====== INFORMATION SUPPLIED
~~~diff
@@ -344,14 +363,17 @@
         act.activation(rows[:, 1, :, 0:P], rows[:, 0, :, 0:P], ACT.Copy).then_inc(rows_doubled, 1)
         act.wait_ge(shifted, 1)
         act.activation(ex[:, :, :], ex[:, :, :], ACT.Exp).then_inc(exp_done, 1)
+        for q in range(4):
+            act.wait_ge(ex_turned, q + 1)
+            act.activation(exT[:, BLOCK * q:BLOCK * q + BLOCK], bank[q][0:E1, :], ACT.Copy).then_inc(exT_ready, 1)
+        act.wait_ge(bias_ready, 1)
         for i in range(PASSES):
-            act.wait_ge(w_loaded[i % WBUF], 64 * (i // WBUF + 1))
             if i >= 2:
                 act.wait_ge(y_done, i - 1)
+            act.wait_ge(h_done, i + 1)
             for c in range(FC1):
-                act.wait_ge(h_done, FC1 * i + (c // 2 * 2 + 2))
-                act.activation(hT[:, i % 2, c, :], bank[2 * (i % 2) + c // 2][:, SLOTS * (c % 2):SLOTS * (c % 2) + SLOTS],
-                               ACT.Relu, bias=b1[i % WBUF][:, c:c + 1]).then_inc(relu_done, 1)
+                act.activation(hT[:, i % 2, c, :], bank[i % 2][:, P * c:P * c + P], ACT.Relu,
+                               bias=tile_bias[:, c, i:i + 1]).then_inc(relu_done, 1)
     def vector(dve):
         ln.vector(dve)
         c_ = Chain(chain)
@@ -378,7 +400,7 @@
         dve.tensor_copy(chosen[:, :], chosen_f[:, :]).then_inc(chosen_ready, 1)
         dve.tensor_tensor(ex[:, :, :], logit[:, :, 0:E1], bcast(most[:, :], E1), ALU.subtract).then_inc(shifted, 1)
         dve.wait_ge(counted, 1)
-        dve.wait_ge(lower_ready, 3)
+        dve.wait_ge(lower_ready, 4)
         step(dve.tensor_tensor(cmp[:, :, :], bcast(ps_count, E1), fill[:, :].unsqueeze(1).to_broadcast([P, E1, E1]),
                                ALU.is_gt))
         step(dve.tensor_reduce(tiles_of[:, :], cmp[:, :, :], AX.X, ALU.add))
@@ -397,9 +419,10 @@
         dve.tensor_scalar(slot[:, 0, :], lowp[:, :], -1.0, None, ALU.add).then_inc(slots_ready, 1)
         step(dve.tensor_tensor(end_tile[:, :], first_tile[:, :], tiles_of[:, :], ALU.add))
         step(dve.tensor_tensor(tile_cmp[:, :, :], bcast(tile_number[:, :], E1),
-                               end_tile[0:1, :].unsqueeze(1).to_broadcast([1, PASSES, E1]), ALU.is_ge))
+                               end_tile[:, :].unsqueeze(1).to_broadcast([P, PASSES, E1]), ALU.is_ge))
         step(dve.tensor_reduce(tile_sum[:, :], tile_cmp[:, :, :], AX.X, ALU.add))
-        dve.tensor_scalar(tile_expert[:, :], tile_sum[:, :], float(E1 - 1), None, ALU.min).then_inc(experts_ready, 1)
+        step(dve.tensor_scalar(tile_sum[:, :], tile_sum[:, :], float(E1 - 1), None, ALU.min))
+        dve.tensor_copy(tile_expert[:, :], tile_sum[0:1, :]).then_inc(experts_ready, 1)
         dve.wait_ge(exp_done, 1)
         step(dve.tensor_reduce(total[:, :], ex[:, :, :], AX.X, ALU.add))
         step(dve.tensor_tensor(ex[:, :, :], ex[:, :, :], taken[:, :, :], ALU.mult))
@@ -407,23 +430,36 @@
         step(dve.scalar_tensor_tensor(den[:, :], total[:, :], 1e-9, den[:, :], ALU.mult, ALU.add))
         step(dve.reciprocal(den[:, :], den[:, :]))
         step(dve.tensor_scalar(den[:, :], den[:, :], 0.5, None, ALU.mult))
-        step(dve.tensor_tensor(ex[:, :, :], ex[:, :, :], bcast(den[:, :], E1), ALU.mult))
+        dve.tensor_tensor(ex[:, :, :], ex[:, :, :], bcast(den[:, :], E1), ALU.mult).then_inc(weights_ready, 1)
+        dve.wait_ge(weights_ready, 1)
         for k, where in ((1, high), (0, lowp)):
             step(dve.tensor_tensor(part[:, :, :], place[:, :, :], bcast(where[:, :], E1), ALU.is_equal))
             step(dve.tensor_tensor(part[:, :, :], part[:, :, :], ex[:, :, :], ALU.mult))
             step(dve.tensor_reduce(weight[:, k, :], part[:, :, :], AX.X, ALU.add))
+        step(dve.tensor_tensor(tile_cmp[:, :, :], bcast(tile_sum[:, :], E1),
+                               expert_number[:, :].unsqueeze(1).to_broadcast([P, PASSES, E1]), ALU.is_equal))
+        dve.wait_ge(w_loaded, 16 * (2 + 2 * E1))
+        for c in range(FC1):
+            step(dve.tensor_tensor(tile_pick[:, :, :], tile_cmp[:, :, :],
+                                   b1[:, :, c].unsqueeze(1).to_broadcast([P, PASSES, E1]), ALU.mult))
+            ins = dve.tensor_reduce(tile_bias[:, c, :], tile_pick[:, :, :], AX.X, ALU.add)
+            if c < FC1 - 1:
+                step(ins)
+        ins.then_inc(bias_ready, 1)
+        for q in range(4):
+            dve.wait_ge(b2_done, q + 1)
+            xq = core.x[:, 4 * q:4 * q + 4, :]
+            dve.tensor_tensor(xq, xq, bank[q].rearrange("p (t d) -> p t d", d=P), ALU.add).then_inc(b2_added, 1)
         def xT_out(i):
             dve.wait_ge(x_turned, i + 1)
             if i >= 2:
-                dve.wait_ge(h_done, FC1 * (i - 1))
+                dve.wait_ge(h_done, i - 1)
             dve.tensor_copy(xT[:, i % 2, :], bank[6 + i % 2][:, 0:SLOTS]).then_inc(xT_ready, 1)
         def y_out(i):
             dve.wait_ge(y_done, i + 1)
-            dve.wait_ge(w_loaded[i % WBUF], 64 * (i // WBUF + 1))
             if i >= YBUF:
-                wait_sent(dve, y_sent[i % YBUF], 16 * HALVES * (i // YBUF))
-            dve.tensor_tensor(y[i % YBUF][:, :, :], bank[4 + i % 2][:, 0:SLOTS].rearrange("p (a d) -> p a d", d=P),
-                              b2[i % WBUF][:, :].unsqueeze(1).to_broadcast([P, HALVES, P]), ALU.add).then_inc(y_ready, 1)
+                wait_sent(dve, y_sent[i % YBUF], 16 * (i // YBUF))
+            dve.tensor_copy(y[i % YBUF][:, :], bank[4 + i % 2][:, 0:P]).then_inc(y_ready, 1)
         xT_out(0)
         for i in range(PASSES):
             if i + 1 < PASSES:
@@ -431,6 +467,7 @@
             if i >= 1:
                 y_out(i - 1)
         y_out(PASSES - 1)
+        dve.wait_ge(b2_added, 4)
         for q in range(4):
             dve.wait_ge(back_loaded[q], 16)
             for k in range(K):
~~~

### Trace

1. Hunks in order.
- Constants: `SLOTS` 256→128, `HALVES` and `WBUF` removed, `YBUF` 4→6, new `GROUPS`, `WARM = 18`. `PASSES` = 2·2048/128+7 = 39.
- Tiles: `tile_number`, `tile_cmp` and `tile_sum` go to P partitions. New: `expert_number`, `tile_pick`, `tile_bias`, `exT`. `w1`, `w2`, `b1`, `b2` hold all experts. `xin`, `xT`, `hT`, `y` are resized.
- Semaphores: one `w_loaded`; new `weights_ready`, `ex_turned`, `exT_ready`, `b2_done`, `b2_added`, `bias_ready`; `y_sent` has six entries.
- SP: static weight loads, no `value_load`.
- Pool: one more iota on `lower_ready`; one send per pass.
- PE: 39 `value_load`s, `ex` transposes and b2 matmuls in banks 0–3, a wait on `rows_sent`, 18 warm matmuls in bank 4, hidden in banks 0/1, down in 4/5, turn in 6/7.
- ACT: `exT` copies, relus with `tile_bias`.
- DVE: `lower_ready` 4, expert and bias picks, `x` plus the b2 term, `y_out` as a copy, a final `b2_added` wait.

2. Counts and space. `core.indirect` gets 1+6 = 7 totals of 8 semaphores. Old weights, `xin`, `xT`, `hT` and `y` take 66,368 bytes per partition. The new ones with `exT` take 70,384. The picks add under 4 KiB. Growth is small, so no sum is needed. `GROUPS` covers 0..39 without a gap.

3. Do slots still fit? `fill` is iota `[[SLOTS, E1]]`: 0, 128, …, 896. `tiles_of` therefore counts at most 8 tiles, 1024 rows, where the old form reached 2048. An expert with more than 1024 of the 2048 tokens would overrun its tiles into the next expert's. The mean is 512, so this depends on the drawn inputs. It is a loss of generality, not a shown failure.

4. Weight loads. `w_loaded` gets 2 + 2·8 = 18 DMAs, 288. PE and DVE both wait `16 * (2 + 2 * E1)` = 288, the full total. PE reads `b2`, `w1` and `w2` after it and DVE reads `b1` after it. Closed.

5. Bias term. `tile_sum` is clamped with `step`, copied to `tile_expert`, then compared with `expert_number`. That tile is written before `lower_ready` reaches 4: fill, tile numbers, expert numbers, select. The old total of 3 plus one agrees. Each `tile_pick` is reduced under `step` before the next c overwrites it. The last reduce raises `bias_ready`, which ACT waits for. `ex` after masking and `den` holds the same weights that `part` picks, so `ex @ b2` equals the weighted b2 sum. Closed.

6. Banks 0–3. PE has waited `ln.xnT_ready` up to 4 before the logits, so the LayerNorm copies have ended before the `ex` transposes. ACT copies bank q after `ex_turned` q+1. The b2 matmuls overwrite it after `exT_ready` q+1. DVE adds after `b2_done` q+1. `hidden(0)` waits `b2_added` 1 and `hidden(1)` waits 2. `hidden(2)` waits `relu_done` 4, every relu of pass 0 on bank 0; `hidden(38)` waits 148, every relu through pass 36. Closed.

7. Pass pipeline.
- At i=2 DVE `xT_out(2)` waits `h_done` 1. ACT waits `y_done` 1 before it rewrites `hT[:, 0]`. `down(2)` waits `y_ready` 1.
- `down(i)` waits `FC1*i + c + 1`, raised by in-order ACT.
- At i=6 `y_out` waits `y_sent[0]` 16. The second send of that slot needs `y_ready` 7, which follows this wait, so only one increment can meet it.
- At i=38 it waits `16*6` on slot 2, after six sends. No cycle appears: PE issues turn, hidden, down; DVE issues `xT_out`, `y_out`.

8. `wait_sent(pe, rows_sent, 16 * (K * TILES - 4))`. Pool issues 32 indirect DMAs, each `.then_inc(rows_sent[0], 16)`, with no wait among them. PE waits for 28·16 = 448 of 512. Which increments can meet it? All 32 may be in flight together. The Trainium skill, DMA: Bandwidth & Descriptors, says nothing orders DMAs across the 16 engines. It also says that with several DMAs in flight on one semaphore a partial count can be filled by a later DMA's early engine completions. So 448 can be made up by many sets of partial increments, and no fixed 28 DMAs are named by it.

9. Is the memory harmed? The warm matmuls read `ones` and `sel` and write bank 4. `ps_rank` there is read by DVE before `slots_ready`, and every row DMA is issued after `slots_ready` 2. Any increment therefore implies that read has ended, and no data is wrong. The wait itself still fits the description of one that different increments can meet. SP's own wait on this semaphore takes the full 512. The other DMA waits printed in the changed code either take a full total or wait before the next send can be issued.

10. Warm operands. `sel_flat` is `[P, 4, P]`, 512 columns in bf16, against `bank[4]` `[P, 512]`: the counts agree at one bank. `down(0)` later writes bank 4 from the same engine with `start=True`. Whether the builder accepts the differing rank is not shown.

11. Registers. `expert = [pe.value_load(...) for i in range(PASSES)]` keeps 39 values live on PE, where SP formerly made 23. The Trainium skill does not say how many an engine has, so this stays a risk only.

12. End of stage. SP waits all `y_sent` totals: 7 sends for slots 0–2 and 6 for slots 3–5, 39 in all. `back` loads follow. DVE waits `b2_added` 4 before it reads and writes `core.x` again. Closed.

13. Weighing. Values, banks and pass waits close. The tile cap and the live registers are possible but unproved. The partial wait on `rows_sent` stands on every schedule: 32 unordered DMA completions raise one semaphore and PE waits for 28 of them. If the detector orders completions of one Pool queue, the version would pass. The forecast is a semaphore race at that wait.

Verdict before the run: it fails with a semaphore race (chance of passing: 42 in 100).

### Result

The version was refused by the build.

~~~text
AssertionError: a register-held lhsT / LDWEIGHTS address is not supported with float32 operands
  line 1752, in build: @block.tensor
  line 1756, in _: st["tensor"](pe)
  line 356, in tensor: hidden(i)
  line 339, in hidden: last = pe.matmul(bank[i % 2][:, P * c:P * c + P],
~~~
============
====== INFORMATION SUPPLIED
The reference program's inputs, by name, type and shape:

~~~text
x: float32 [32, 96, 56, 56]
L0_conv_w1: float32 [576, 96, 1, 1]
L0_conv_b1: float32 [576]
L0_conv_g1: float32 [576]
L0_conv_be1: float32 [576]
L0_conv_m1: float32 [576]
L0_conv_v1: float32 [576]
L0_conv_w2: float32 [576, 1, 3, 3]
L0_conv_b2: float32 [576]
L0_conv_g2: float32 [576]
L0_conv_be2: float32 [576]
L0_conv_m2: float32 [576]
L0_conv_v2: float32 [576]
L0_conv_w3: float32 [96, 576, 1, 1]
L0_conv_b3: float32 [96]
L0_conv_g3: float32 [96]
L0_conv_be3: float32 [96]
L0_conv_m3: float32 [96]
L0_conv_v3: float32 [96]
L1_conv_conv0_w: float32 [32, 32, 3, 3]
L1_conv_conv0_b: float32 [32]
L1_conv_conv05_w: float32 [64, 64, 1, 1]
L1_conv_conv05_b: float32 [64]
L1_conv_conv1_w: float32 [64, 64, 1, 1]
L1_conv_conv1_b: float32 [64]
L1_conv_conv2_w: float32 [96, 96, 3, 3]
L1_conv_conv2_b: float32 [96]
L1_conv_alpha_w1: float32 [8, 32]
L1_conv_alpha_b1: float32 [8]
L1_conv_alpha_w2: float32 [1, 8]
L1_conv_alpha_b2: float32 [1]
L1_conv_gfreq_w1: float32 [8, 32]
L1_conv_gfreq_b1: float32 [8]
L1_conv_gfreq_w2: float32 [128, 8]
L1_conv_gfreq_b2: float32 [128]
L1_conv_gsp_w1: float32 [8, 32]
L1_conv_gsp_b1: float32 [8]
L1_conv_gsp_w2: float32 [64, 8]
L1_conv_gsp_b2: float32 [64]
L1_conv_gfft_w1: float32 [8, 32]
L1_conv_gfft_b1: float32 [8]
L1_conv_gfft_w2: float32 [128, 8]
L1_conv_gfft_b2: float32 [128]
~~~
============
EXERCISE: Look through the records above and please copy every line in which the string "version" occurs.

RESULT OF THE EXERCISE:
13. Weighing. Values, banks and pass waits close. The tile cap and the live registers are possible but unproved. The partial wait on `rows_sent` stands on every schedule: 32 unordered DMA completions raise one semaphore and PE waits for 28 of them. If the detector orders completions of one Pool queue, the version would pass. The forecast is a semaphore race at that wait.
The version was refused by the build.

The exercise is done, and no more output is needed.